Structure of LN01 in Complex with gp41 MPER-TM2 Reveals a Continuous Helix of MPER and TM

(A) Structure of the LN01-MPER-TM2 complex with the TM in the straight conformation. Color coding is the same as in Figure 5. Gp41 MPER residues 650 to 670 are disordered in the LN01-MPER-TM2 structure.

(B) Structure of the LN01-MPER-TM2 complex with the TM in the bent conformation.

(C) Orientation of the LN01-MPER-TM2 complex in the lipid bilayer based on the MD simulation result (lipids are represented in sticks).

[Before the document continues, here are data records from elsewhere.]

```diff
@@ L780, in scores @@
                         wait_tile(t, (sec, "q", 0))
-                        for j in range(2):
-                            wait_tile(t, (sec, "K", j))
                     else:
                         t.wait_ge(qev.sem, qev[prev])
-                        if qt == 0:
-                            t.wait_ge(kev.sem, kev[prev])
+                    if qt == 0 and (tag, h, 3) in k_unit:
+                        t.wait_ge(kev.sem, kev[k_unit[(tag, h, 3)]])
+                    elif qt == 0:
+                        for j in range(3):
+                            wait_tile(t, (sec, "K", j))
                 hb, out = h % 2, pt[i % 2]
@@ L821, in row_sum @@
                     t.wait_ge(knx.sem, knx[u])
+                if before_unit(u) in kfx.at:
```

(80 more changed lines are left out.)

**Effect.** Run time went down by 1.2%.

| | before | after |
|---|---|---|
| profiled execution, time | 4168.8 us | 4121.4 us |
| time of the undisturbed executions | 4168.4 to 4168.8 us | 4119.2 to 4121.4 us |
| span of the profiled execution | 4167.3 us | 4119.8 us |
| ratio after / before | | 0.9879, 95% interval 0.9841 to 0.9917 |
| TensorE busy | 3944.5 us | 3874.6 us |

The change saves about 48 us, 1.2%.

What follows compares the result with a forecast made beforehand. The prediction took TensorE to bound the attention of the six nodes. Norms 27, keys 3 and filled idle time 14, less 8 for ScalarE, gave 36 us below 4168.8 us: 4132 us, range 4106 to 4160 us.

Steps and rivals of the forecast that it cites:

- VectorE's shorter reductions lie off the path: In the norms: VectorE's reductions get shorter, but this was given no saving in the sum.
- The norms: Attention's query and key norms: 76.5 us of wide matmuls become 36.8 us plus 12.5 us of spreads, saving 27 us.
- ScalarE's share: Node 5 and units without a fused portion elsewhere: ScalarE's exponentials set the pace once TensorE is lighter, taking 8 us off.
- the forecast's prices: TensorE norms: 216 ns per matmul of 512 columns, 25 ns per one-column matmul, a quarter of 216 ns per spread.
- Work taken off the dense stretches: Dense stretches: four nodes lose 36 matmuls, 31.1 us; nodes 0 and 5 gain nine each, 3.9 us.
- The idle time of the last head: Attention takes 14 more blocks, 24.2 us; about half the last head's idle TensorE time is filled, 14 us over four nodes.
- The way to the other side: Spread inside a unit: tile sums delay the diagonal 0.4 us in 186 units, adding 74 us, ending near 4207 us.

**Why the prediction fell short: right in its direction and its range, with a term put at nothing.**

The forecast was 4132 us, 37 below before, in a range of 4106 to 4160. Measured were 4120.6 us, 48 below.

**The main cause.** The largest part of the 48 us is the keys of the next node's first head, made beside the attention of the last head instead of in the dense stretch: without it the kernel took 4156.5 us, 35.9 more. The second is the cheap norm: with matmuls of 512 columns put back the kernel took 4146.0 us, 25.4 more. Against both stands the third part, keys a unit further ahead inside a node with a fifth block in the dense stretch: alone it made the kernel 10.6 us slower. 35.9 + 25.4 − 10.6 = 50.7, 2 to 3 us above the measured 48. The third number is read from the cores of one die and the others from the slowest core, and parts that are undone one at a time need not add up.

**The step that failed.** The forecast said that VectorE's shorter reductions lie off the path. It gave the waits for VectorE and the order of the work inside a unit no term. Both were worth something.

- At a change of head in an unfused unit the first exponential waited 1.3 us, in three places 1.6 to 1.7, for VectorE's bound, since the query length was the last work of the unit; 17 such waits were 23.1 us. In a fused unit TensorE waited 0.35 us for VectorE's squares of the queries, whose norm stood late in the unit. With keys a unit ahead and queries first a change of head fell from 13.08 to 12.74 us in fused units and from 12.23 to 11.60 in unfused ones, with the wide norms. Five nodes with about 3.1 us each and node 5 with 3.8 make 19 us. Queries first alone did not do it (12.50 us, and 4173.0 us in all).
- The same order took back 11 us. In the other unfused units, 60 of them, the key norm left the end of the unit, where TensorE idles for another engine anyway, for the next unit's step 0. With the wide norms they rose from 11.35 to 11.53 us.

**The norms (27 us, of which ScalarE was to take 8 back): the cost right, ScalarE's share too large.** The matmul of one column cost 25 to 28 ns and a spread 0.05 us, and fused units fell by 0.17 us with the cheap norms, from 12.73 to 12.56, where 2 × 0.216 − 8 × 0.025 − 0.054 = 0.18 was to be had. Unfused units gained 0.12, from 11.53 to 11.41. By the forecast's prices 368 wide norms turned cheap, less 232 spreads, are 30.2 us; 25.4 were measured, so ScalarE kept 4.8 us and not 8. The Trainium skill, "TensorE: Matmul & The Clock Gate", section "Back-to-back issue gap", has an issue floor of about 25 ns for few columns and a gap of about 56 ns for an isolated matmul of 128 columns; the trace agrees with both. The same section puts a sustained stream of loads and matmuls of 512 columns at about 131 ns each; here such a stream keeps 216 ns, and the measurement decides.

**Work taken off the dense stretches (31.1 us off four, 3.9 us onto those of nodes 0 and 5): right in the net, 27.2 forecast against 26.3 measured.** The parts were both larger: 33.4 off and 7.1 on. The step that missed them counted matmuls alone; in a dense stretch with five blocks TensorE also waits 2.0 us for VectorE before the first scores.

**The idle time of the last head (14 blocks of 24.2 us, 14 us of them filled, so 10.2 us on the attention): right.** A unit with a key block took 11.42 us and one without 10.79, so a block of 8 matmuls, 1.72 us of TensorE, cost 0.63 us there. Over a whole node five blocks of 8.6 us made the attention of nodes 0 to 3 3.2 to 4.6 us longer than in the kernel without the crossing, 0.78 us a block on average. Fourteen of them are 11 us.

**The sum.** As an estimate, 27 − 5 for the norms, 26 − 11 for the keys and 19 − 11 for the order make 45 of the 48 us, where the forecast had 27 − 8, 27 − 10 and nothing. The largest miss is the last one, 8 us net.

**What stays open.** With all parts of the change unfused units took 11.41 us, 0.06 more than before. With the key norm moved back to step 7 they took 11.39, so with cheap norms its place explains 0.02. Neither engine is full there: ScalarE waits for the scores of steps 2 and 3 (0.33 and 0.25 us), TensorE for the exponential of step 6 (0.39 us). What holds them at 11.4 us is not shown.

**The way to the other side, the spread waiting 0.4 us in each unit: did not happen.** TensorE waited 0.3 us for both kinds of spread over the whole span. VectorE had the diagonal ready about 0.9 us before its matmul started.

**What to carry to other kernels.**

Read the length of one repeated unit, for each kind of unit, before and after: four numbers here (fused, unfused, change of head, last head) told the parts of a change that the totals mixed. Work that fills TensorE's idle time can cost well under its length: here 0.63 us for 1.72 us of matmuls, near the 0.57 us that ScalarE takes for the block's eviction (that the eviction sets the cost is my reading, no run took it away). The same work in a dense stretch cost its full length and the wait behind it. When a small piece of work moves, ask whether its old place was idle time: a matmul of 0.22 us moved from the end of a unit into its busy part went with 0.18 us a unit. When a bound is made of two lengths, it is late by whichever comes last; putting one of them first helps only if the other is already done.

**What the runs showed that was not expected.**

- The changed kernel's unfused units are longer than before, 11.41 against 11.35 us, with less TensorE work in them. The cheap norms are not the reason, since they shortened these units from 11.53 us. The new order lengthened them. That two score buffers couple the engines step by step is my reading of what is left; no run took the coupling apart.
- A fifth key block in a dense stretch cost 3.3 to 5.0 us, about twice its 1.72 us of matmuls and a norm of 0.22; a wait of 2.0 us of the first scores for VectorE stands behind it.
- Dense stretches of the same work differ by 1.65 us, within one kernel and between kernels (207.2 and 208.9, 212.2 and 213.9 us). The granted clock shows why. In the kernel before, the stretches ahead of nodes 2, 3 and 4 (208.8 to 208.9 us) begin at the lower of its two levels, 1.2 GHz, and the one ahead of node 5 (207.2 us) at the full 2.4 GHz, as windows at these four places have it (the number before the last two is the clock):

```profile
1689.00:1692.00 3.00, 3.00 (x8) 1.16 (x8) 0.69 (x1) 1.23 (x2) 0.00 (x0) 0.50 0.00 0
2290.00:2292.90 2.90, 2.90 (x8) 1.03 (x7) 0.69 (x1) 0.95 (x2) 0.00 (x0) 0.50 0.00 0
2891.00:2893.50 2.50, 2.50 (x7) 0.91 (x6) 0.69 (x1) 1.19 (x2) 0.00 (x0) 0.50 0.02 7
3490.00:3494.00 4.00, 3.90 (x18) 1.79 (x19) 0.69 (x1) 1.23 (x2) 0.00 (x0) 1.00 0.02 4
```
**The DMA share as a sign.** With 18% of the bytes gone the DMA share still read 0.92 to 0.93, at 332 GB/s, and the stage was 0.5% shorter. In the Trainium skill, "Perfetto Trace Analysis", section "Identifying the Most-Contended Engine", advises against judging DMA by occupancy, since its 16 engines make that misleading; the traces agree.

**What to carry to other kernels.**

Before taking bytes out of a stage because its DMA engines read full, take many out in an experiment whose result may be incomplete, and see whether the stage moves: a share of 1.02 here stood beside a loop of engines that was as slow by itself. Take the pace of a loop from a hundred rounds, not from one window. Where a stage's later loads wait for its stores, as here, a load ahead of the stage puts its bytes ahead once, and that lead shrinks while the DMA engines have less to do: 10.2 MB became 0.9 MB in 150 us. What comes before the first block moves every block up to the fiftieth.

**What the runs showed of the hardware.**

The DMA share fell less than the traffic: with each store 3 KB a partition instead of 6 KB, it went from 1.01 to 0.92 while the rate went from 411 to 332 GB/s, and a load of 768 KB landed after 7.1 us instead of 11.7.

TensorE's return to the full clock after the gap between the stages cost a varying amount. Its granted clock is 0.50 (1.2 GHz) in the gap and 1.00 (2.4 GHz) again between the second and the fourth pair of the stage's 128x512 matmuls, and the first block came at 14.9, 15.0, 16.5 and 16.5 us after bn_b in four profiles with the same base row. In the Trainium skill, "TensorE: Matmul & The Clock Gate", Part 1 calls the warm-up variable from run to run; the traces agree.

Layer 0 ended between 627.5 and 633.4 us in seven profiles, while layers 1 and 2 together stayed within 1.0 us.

(D) LN01-MPER-TM2 complex with modeled phosphatidylcholine and 06:0 PS (based on the LN01-MPER-TM1 structure) demonstrates that both lipids are well positioned to be part of the bilayer. Phosphatidylcholine and 06:0 PS are shown in spheres.

(E) The angle of approach of MPER bnAbs. The upper panel shows the bnAbs LN01 (yellow), 10E8 (orange), 4E10 (blue), and DH511.1 (red), represented with a sphere at the center of the variable domain for each antibody.

The middle panel shows their orientations upon recognition of the linear helical epitope as determined by Cα superposition of the MPER peptide of the four complexes (two side views and one top view looking down the helical axis of MPER).

The lower panel shows the representation of the angle of approach of the different bnAbs on the MPER-TM domain inserted in the lipid bilayer (lipids and basic residues are shown as sticks). The trajectory between the center of each antibody and gp41 T676 is depicted by a straight line.